◆ EXERCISE REQUIREMENTS ◆
Filter the entries down to the lines holding "mult", then copy those lines.
═══ EXTRACTED RECORDS ═══
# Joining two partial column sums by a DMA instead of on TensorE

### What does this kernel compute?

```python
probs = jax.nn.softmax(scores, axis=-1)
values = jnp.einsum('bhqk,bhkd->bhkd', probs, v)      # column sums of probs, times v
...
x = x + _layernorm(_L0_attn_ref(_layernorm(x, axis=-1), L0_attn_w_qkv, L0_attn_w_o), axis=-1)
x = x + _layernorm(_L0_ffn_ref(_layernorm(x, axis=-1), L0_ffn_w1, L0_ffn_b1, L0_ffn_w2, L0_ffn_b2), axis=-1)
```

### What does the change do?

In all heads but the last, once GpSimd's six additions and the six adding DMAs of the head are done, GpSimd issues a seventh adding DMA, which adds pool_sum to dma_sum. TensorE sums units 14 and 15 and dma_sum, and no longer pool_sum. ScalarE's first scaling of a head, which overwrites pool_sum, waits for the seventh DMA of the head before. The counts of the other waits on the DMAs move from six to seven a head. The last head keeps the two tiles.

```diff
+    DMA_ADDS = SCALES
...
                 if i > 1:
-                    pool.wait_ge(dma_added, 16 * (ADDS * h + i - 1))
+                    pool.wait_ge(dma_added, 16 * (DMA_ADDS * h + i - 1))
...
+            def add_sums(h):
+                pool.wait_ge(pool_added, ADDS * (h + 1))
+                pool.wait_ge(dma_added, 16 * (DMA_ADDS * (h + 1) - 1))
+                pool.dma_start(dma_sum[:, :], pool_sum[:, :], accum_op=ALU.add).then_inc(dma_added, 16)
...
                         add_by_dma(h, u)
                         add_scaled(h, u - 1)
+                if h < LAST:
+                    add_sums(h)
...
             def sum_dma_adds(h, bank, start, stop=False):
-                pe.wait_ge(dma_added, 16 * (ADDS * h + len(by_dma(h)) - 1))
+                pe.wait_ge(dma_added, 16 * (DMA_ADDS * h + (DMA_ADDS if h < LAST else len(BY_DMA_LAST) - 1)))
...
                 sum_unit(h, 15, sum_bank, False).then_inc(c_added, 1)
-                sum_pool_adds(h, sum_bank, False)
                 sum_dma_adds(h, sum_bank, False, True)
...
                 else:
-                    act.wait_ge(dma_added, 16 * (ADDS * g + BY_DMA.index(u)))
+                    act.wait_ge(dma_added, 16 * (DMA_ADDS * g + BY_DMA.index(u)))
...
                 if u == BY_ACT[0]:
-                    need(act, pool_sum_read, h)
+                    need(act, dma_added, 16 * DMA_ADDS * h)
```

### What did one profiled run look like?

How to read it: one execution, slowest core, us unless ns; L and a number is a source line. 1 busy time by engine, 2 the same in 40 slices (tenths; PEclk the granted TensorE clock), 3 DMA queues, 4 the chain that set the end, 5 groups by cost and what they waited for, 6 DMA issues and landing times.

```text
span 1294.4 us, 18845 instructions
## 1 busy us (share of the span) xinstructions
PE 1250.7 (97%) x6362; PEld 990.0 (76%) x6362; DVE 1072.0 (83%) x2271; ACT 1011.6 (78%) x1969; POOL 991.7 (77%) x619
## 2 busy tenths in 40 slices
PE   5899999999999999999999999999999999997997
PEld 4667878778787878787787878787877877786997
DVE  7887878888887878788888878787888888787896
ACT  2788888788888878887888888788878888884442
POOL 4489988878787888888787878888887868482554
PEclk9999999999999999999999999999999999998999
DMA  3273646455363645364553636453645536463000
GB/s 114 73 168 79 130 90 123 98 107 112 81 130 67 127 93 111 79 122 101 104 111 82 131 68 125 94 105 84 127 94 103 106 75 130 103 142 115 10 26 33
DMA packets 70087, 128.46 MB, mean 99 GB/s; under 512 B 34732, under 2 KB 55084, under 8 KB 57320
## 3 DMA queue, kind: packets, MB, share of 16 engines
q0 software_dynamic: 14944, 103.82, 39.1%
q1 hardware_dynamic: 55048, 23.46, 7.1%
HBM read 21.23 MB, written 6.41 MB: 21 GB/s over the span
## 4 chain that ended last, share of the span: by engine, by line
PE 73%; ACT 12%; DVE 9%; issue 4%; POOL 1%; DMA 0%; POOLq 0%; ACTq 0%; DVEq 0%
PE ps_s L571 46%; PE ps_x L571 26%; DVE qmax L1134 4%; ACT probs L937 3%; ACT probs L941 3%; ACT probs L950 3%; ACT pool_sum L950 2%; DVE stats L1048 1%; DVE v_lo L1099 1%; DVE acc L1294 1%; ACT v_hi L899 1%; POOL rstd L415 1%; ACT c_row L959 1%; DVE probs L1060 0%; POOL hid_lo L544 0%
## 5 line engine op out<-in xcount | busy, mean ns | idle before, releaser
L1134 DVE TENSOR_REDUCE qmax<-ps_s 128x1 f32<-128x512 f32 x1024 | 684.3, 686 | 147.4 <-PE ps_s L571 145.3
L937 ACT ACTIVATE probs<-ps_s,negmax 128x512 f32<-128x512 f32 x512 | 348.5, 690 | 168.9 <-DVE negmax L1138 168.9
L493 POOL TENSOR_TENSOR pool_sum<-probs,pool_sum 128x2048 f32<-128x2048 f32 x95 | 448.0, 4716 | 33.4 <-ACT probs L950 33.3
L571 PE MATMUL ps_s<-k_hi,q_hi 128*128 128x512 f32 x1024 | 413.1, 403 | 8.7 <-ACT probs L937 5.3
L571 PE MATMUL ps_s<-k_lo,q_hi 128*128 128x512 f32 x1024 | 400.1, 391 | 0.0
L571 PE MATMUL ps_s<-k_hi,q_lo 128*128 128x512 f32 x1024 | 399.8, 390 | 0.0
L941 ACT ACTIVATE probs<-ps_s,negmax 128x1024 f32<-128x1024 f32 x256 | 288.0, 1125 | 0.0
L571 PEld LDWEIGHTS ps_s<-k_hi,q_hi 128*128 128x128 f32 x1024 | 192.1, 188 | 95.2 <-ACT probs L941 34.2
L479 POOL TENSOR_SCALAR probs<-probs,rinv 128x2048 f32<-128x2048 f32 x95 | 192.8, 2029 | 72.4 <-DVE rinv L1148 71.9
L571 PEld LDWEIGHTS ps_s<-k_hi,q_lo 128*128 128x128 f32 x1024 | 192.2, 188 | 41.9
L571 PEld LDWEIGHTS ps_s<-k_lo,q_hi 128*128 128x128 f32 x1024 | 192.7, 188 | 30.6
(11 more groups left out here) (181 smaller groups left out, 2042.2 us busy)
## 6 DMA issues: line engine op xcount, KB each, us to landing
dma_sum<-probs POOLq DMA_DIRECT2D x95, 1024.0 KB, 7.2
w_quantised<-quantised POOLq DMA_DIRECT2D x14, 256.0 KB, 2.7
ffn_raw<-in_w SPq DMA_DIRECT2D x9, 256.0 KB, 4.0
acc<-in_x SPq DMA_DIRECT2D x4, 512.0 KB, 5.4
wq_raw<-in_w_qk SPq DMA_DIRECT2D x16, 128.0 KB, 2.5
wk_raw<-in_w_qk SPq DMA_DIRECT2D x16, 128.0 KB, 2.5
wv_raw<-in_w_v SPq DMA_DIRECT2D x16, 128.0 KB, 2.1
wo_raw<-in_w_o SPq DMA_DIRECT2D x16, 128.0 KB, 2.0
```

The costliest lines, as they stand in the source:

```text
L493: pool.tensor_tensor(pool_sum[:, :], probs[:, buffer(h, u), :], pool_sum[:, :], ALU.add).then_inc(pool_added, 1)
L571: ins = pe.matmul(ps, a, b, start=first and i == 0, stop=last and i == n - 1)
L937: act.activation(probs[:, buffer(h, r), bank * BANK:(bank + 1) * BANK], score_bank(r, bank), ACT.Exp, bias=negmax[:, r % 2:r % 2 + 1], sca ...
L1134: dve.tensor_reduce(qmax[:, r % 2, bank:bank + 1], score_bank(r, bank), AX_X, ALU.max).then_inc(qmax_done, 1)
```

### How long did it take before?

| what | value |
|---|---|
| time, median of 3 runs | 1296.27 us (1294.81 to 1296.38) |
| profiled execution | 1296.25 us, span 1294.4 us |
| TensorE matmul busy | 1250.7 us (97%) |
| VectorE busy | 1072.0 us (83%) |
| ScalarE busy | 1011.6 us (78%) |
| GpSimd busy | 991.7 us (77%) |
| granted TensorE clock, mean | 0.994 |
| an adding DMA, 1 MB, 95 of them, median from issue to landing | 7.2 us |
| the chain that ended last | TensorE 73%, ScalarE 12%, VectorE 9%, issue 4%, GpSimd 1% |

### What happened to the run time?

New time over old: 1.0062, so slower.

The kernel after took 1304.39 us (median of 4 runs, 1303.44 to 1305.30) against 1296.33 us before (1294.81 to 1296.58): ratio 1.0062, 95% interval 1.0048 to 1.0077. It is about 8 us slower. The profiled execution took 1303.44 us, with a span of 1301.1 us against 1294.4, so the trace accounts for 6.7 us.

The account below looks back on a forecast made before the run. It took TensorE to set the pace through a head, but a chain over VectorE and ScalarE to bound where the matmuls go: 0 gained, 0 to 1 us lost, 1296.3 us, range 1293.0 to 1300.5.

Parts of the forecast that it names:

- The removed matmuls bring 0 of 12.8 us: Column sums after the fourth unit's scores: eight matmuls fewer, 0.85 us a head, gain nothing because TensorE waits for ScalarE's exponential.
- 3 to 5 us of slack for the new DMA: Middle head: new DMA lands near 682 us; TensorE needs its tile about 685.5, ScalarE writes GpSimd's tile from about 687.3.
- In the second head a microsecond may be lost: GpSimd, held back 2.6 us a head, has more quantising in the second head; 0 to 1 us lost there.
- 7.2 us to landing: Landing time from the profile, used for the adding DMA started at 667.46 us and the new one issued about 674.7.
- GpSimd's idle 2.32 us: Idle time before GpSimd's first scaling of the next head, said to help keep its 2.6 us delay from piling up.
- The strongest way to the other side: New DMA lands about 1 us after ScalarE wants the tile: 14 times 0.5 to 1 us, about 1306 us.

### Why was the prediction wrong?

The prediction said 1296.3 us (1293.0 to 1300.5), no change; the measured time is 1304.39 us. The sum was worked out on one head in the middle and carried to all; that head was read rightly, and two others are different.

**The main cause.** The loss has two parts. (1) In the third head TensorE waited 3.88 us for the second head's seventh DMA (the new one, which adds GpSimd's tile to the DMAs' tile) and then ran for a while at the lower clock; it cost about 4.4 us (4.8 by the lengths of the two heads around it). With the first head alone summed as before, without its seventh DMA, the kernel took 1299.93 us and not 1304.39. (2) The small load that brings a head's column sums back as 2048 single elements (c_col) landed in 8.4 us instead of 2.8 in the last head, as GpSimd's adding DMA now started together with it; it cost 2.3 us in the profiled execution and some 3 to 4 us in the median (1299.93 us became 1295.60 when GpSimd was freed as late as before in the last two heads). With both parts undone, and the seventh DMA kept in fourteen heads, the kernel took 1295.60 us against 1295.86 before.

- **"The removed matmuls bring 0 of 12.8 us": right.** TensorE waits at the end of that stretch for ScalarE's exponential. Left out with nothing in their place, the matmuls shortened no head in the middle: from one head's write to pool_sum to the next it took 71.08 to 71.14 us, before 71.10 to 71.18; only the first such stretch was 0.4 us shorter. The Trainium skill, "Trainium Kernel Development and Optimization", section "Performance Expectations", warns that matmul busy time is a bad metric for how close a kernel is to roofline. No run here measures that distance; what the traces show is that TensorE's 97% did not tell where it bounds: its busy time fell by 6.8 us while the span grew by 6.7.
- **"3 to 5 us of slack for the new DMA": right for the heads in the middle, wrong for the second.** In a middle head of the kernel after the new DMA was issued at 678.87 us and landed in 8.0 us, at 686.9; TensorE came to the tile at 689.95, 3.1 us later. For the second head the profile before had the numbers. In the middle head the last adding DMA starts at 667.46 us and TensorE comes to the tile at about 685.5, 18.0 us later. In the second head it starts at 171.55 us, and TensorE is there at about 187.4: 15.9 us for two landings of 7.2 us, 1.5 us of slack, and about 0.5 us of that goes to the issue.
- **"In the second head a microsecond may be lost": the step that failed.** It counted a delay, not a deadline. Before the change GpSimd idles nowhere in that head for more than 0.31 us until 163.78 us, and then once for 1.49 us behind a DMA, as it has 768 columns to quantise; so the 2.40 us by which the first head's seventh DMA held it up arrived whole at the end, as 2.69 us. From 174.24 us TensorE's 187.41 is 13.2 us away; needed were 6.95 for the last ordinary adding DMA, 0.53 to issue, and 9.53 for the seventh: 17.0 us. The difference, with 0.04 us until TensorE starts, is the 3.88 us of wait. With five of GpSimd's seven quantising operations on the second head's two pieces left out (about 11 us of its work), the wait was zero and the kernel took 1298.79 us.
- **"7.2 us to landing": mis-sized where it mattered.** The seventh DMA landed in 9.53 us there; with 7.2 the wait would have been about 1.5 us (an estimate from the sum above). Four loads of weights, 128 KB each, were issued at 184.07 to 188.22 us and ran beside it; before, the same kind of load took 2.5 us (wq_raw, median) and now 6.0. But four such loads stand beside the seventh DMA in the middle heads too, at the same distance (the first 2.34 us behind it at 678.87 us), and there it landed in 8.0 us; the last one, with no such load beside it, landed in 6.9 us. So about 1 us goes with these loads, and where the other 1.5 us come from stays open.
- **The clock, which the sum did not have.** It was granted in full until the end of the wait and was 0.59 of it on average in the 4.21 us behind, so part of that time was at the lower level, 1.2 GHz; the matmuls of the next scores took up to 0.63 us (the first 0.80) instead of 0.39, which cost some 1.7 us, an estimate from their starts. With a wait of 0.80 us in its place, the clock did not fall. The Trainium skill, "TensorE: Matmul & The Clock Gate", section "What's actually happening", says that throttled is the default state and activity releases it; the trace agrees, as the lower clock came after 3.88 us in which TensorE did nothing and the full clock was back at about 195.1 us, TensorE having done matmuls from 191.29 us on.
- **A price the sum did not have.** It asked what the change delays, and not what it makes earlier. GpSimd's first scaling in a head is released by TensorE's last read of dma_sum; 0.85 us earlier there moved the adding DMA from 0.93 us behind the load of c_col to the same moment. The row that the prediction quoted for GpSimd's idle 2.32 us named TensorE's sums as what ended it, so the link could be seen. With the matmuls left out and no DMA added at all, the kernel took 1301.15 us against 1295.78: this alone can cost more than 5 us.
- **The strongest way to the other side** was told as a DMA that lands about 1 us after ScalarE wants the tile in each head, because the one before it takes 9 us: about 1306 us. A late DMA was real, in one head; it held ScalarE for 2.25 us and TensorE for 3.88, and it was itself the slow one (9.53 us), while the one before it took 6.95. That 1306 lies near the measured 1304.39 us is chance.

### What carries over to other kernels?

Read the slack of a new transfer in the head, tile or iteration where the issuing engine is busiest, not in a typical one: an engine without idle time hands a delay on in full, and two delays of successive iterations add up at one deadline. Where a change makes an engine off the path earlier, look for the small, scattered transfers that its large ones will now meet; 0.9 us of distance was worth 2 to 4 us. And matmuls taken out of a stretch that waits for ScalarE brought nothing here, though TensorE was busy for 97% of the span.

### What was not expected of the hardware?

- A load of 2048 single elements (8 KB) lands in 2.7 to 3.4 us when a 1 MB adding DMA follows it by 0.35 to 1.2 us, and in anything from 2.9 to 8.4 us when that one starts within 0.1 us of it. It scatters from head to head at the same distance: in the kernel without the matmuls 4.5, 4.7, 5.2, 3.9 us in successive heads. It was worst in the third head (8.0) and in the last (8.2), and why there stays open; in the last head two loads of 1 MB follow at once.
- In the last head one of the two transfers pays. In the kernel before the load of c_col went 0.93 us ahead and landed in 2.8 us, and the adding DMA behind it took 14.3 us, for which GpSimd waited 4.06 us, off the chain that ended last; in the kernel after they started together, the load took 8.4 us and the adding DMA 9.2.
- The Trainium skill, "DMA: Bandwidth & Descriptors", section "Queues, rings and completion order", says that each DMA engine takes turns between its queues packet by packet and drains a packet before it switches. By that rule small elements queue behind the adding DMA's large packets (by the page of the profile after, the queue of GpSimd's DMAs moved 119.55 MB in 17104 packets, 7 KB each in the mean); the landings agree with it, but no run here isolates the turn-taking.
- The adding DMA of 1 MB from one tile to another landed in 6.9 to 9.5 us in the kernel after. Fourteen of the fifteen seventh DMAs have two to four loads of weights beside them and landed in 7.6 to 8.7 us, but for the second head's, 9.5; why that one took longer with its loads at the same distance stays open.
═══
═══ EXTRACTED RECORDS ═══
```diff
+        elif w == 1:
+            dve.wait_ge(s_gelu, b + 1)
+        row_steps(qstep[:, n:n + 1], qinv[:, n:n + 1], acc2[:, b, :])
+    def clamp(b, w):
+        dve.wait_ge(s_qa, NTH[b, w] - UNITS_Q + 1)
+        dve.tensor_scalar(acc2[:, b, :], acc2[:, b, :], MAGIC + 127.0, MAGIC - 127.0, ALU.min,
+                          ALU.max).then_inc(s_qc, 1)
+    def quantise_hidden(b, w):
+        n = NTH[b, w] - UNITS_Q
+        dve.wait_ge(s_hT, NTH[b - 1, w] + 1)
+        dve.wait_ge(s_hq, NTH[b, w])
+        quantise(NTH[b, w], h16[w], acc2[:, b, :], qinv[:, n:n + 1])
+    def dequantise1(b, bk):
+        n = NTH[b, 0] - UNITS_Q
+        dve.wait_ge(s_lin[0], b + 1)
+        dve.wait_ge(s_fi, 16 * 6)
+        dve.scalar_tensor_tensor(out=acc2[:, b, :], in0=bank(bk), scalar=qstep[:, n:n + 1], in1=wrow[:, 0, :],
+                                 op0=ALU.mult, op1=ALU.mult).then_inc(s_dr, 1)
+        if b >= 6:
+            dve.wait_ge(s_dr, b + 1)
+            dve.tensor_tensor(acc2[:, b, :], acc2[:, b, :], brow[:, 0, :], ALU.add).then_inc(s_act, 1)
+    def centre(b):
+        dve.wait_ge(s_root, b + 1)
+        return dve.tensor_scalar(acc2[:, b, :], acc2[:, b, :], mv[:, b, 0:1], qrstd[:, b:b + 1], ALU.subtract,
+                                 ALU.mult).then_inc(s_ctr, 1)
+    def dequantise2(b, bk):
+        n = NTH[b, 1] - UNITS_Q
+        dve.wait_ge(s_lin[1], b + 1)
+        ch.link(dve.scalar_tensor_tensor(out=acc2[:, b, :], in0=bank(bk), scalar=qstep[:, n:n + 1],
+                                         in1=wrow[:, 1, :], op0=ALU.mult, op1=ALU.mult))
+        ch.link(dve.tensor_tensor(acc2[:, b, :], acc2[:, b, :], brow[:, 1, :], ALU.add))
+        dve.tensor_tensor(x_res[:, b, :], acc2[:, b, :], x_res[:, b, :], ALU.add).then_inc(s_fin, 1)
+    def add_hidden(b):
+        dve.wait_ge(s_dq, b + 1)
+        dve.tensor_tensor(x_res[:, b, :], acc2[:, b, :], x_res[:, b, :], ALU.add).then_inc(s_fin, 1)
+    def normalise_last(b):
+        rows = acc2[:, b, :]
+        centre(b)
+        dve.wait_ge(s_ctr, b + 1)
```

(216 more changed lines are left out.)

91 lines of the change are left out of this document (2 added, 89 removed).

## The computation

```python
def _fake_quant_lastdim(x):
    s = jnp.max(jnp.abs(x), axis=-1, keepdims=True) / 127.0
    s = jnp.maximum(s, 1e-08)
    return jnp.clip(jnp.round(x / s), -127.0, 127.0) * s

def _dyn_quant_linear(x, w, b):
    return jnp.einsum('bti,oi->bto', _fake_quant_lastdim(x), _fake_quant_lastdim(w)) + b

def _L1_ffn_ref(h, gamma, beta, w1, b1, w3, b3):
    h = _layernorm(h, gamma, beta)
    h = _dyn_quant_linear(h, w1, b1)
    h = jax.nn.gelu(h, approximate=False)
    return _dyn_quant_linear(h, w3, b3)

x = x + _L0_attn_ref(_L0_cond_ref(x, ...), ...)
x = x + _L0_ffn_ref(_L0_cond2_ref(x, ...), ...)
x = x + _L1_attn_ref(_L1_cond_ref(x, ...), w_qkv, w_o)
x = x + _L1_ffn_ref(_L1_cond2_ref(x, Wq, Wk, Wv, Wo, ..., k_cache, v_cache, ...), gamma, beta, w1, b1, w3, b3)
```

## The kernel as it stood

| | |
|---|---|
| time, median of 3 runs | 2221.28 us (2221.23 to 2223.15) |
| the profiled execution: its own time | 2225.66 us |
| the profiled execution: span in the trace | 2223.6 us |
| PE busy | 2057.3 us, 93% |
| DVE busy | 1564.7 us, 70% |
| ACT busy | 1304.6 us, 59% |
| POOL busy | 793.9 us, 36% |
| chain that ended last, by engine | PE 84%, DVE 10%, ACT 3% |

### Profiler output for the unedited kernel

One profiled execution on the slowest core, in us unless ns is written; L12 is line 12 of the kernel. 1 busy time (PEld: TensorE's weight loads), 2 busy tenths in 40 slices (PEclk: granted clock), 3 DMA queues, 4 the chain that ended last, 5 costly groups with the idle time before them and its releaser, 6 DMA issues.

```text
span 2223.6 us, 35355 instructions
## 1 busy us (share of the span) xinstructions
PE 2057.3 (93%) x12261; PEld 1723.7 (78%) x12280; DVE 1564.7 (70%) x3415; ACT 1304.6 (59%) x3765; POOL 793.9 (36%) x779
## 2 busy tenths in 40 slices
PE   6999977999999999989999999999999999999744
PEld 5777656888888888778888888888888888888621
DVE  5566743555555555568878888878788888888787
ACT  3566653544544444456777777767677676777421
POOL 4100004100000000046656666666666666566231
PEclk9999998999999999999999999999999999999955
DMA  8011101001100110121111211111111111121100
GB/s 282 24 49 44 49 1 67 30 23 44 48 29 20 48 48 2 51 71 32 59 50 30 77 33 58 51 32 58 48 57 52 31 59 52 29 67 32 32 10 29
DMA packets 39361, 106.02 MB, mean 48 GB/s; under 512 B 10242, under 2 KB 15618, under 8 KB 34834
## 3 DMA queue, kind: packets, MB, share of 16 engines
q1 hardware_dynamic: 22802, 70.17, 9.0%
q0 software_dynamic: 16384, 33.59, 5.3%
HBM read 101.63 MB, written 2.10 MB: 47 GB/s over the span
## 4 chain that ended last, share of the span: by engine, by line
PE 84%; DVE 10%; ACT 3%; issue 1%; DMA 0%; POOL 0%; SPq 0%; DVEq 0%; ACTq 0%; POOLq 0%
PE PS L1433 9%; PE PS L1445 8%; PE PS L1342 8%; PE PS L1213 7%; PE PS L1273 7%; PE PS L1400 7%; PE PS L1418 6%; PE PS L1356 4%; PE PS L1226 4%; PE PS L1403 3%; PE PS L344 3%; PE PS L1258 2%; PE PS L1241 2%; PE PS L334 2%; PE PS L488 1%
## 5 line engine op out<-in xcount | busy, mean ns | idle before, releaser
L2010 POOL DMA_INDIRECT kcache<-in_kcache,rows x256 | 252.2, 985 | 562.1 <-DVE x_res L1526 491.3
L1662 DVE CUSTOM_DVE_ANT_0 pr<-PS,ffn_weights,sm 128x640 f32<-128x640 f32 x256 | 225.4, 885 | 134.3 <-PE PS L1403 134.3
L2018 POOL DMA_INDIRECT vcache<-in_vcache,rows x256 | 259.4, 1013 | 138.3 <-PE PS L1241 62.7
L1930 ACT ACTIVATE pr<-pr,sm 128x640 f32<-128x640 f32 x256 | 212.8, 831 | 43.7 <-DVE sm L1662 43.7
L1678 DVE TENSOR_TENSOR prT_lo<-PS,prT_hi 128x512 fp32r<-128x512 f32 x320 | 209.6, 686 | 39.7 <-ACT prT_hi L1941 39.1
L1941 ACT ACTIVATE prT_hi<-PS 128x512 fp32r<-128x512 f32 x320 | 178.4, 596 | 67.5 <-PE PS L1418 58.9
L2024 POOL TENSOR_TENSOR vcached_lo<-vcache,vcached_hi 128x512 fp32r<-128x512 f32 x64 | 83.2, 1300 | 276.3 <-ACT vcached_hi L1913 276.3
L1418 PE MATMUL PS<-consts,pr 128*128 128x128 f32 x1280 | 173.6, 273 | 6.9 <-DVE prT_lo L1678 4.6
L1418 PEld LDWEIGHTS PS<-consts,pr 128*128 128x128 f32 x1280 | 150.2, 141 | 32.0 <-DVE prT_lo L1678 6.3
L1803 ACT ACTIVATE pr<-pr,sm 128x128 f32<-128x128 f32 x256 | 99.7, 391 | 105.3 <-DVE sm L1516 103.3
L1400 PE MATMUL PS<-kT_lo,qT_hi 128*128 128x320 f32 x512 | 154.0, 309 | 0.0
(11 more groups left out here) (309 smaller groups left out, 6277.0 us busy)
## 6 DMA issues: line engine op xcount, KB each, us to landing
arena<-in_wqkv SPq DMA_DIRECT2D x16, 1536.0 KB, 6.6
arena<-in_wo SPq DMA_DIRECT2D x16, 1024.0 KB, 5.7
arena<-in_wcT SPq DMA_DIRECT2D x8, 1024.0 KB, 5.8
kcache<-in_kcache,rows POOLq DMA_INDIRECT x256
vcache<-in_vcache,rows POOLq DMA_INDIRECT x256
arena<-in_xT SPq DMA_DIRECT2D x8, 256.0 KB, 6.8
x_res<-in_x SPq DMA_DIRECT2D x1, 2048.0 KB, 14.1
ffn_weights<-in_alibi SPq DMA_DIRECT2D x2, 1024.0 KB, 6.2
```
═══
═══ EXTRACTED RECORDS ═══
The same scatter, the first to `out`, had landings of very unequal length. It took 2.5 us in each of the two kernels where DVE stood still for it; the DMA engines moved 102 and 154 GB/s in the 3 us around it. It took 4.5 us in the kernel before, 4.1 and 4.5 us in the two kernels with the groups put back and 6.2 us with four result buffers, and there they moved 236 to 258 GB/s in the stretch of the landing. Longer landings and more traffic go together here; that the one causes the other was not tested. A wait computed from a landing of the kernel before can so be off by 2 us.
═══
◆ FINISHED TASK ◆
+                                 op0=ALU.mult, op1=ALU.mult).then_inc(s_dr, 1)
+                                 ALU.mult).then_inc(s_ctr, 1)
+                                         in1=wrow[:, 1, :], op0=ALU.mult, op1=ALU.mult))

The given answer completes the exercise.